This is Part 2 of a multi-part series about how to use git for version control. Part 1 described how to get started with git for small projects. This post will detail how to set up and work with remote repositories. Additional posts may happen as needed.
Remote repositories can really speed up your workflow. Think about every time you’ve wanted to transfer files to a remote computer. My previous methods to accomplish this usually involved either using scp in the terminal, or using a Windows GUI to accomplish the same. In either case, you have to identify which files you want to transfer. This can become a burden when you’re making edits to your code. How do you know if you’re working on the local or remote file? How do you know if the directories are synced? Git solves all of these problems.
To set up remote repositories, there are two steps, one on the local system and one on the remote system. Let’s say you’re working with the same repository from Part 1, which just contained a one-line text file.
You can do these two steps in either order, but let’s start by creating a bare repository on the remote system. Log in over ssh as usual and navigate to the directory where you want to host your repository. From that directory, run the following:
mkdir .git cd .git git init --bare
This creates a “bare” git repository in the .git directory. A bare repository is not meant to be worked in. It is only intended to receive updates from other repositories. Thus, we will be working on our local copies and pushing them to the remote repo.
Before you log off the remote system, there is one more confusing but necessary step. By default, you can push updates to this bare repo, but the code won’t be copied to any place where you can actually use it. To fix this, stay in your .git directory and create the file hooks/post-receive. As you might have guessed, this file will contain instructions for git to perform after it receives updates over the network. In this file, copy the following:
#!/bin/sh GIT_WORK_TREE=./../ git checkout -f
(After you save the file, run chmod +x hooks/post-receive to make sure it has execute permissions).

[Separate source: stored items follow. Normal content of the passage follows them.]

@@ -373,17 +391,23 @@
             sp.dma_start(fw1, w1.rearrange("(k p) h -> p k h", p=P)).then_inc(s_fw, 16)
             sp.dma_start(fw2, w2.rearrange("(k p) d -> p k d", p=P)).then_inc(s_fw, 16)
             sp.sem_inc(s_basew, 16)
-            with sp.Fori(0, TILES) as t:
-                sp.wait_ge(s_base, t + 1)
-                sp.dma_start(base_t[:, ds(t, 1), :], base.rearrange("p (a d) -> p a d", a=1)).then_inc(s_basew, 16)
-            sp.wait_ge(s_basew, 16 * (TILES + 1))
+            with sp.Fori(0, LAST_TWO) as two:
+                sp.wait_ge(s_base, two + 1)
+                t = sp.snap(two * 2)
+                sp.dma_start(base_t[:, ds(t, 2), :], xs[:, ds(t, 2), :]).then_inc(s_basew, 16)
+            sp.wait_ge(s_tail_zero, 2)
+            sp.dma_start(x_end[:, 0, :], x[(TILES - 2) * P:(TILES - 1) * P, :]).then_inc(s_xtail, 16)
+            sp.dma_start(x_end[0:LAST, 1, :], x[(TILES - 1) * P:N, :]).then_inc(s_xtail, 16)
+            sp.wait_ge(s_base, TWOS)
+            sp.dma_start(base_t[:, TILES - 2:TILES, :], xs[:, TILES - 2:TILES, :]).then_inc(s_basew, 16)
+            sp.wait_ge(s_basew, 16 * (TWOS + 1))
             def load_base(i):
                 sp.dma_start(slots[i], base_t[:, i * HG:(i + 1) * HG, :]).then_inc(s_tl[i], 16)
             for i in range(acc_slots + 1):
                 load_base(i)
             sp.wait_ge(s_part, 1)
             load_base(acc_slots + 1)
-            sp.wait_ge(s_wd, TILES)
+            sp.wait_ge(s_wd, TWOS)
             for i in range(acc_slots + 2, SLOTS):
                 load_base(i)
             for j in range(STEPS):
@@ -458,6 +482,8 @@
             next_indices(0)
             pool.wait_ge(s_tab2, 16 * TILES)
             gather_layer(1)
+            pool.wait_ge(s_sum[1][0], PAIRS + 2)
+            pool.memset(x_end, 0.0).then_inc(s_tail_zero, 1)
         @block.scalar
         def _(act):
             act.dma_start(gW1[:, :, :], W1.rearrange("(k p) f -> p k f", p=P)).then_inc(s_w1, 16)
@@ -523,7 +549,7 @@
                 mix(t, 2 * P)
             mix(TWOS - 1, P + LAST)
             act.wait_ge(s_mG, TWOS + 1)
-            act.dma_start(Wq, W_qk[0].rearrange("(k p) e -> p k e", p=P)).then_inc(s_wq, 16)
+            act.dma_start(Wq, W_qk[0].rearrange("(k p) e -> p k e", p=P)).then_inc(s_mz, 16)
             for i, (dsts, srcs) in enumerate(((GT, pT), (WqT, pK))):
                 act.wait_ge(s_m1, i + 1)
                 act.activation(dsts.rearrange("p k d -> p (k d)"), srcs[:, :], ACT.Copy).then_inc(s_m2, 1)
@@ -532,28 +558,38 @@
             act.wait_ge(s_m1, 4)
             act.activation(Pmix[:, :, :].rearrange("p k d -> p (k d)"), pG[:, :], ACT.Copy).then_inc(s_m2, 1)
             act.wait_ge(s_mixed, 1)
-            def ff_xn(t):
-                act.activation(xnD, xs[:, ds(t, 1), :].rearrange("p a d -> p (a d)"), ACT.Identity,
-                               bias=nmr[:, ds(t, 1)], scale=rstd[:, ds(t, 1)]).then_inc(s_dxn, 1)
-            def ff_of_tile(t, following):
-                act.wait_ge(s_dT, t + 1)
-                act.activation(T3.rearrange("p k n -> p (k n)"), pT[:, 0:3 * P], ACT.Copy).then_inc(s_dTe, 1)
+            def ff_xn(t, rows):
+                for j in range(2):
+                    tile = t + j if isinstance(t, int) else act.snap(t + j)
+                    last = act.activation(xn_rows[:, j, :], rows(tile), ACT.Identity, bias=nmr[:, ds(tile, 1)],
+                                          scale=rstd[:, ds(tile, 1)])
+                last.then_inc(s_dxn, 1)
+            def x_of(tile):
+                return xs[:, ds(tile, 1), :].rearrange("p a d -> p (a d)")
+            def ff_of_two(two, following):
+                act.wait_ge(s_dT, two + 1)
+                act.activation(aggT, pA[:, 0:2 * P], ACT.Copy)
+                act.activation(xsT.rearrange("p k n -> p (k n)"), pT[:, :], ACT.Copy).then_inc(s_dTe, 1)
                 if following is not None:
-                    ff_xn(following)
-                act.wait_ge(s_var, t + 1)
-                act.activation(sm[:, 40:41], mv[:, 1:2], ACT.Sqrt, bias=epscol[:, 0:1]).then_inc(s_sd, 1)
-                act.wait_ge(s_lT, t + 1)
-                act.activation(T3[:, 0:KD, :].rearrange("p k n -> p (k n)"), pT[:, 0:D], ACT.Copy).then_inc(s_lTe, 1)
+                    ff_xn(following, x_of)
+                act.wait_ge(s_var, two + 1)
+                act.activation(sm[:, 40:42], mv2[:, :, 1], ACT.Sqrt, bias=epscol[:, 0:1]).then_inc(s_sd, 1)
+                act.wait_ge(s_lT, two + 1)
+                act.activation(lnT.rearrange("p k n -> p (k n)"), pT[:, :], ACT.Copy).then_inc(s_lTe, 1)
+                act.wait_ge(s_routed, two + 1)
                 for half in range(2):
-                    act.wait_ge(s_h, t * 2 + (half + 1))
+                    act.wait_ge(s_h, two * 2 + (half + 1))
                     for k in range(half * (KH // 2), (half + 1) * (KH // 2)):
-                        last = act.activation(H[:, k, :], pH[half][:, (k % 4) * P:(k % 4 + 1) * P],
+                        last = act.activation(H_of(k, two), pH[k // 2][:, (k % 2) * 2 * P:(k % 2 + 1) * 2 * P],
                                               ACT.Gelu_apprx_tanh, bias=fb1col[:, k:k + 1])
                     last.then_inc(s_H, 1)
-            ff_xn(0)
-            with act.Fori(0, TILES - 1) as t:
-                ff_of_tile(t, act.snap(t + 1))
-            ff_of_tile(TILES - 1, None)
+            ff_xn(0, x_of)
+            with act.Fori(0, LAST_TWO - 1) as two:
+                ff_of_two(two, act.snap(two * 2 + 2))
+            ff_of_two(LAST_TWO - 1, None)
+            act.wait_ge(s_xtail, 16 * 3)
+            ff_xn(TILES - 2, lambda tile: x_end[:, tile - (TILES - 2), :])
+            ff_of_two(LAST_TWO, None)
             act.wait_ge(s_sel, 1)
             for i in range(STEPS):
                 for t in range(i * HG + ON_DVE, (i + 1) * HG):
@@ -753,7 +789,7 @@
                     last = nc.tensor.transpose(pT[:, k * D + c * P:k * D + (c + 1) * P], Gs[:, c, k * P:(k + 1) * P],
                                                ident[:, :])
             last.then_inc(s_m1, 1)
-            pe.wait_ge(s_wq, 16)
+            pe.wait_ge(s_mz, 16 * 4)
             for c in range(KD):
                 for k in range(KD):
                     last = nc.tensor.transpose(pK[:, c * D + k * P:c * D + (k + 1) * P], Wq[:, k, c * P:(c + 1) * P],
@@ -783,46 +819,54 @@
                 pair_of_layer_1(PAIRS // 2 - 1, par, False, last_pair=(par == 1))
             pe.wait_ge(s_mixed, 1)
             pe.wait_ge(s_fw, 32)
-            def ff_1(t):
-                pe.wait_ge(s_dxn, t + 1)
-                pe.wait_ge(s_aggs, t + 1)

Basically, we are telling git to take the files it just received and check them out to the directory specified by GIT_WORK_TREE, which in this case is just one level up from here. Bare repositories by definition do not have a working tree, so you will need to preface most git commands by setting the work tree as shown here. For example, this applies if you want to switch branches in the remote repository.
That’s all you need to do to set up the remote repository. Now back on your local system, navigate to the directory containing your repository and run:
git remote
The remote command will list all remotes associated with this repository. In this case we don’t have any yet, so let’s add the one we just created.

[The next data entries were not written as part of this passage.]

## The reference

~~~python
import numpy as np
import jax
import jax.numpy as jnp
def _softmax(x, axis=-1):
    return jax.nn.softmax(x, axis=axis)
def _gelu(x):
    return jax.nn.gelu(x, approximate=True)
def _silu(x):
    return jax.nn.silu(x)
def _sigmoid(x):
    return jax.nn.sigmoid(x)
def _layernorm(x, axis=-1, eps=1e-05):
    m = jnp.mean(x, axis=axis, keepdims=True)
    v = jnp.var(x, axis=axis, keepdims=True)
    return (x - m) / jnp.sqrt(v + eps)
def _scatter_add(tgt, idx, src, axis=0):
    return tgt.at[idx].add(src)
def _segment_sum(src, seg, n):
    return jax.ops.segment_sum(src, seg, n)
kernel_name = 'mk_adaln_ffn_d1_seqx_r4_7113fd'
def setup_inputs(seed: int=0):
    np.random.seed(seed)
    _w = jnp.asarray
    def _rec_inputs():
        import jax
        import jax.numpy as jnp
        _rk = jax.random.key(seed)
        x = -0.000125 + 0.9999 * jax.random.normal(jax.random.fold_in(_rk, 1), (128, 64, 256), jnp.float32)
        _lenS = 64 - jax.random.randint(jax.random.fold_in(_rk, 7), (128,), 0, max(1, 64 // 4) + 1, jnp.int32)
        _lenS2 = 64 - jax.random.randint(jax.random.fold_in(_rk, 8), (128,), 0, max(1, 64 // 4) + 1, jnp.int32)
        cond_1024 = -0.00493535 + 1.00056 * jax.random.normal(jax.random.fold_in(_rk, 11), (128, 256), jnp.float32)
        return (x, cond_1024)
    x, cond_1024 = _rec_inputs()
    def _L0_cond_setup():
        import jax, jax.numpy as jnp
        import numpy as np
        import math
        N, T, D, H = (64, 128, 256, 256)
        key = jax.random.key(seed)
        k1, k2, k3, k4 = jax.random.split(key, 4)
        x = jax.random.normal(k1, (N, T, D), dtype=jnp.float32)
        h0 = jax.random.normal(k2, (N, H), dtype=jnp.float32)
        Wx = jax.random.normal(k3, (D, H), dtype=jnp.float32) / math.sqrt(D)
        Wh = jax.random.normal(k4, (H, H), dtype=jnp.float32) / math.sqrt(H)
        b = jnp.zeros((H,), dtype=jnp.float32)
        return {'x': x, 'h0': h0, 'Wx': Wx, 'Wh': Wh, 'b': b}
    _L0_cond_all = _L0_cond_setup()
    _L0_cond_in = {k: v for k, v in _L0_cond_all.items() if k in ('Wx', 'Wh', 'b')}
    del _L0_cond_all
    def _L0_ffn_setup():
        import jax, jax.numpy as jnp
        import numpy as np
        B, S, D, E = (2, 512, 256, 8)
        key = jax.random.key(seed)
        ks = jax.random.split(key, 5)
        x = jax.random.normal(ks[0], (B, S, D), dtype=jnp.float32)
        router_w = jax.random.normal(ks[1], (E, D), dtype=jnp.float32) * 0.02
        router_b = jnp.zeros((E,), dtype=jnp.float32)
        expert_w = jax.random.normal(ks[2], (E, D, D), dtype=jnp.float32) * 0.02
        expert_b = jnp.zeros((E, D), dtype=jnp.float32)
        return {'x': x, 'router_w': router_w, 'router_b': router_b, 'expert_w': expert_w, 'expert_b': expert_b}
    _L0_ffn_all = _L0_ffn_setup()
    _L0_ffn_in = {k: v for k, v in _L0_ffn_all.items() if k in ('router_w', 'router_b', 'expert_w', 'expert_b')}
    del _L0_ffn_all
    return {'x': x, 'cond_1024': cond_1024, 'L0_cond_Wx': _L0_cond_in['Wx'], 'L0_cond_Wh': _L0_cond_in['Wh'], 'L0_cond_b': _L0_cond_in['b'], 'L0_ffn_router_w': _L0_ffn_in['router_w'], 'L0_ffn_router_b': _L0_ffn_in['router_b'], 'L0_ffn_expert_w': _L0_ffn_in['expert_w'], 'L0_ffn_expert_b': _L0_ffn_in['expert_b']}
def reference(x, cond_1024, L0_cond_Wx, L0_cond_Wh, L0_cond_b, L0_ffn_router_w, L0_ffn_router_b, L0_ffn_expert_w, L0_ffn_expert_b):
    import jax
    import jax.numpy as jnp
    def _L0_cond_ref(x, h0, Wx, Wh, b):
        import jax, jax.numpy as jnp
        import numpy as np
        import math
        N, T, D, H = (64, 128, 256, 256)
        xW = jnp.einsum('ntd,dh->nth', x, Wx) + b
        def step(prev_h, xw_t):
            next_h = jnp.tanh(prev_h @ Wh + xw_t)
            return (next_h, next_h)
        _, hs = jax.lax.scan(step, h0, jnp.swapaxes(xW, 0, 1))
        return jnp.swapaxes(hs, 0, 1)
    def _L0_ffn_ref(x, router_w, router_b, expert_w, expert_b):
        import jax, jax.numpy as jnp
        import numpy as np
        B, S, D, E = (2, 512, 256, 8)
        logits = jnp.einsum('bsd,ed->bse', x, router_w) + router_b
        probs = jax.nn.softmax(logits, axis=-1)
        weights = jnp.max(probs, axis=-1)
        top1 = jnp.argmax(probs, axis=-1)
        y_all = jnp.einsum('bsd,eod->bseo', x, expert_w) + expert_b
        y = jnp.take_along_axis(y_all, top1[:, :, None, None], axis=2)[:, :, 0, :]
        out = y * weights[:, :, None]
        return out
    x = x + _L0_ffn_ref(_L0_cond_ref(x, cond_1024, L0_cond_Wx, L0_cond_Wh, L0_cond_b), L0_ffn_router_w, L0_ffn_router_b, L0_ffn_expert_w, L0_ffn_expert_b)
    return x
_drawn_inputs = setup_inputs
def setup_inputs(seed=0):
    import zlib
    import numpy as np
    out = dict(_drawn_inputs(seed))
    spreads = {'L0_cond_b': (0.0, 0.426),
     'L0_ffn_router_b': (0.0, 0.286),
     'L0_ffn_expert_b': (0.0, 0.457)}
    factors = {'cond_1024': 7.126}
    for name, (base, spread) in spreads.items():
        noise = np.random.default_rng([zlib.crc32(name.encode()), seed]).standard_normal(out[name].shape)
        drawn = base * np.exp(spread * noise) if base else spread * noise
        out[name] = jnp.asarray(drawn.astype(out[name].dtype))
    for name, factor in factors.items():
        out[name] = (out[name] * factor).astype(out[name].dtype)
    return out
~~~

git remote add <repo-name> <user>@<host>:<path/to/file/.git>
Notice a few things about this command. First, repo-name can be called whatever you want, but you should probably name it based on the location of your remote repository. For example if your remote is located on the PSU clusters, you might call it psu. The second part of the command tells git to transfer files over ssh, using the standard user@host format. The path specified after the : symbol tells git where to find the repository you just created on the remote system.
This last part is important. Git will let you “add” remote repositories without checking whether they exist or not. This check will be performed, however, when you try to push updates. It’s up to you to make sure your path is specified correctly, and that the repository is set up already. That’s why we did that step first.
To see a usable example of adding a remote repo, I would do something like this:
git remote add psu jdh33@cyberstar.psu.edu:~/work/myDirectory/.git
The nice thing about the PSU clusters is that the distributed filesystem will still be available regardless of which cluster (Cyberstar, Lion-XO, etc.) you listed in your add remote command. Now that you’ve created a remote repository, you should be able to run:
git remote -v
and see your remote listed. (The -v flag toggles verbose output, which helpfully includes the host/path of the repository). At this point, you’re ready to push your code to the remote system:
git push <repo-name> <branch-name> (optional)
The optional branch-name parameter is used if you only want to push one branch at a time. I have found that for the initial push, I’ve needed to modify the command as follows (example):
git push psu +master:refs/heads/master
which specifies the location of the branch. You may need to do this every time you push a new branch for the first time. But after you do this the first time, you should be able to just run:
git push psu
to push the whole repository (all branches) to the remote system. Since pushing is set up to work via ssh, you may be prompted for your remote password when you run these commands unless you have ssh keys enabled (maybe a topic for another post). By the way, git push is another great thing to alias — “gp“, maybe?
Now if you go check your remote repository, all of your files should be there! The cool thing about this is that the files themselves are not sent over the network — only the changes to the files are sent. (In git lingo, they’re called “deltas”). This results in fast, efficient transfer, without having to figure out which files changed, which need to be updated, etc., since git handles all of this for you.
A last note: you can have as many remotes as you want! Just add new ones using the git remote add command discussed above. This is especially helpful if you need to push changes to multiple remote systems, one after the other. Hopefully you can see the possibilities here; I’m just discovering them myself. Your mileage may vary, but this has really increased my efficiency in using the clusters. You can do all of your editing locally, and then push the changes wherever you need to very quickly.
This post has only covered one-way pushing to remote repositories. Of course you can pull from them, too! This back-and-forth sharing is the heart of standard git usage (distributed development), which would be a good topic for a future post.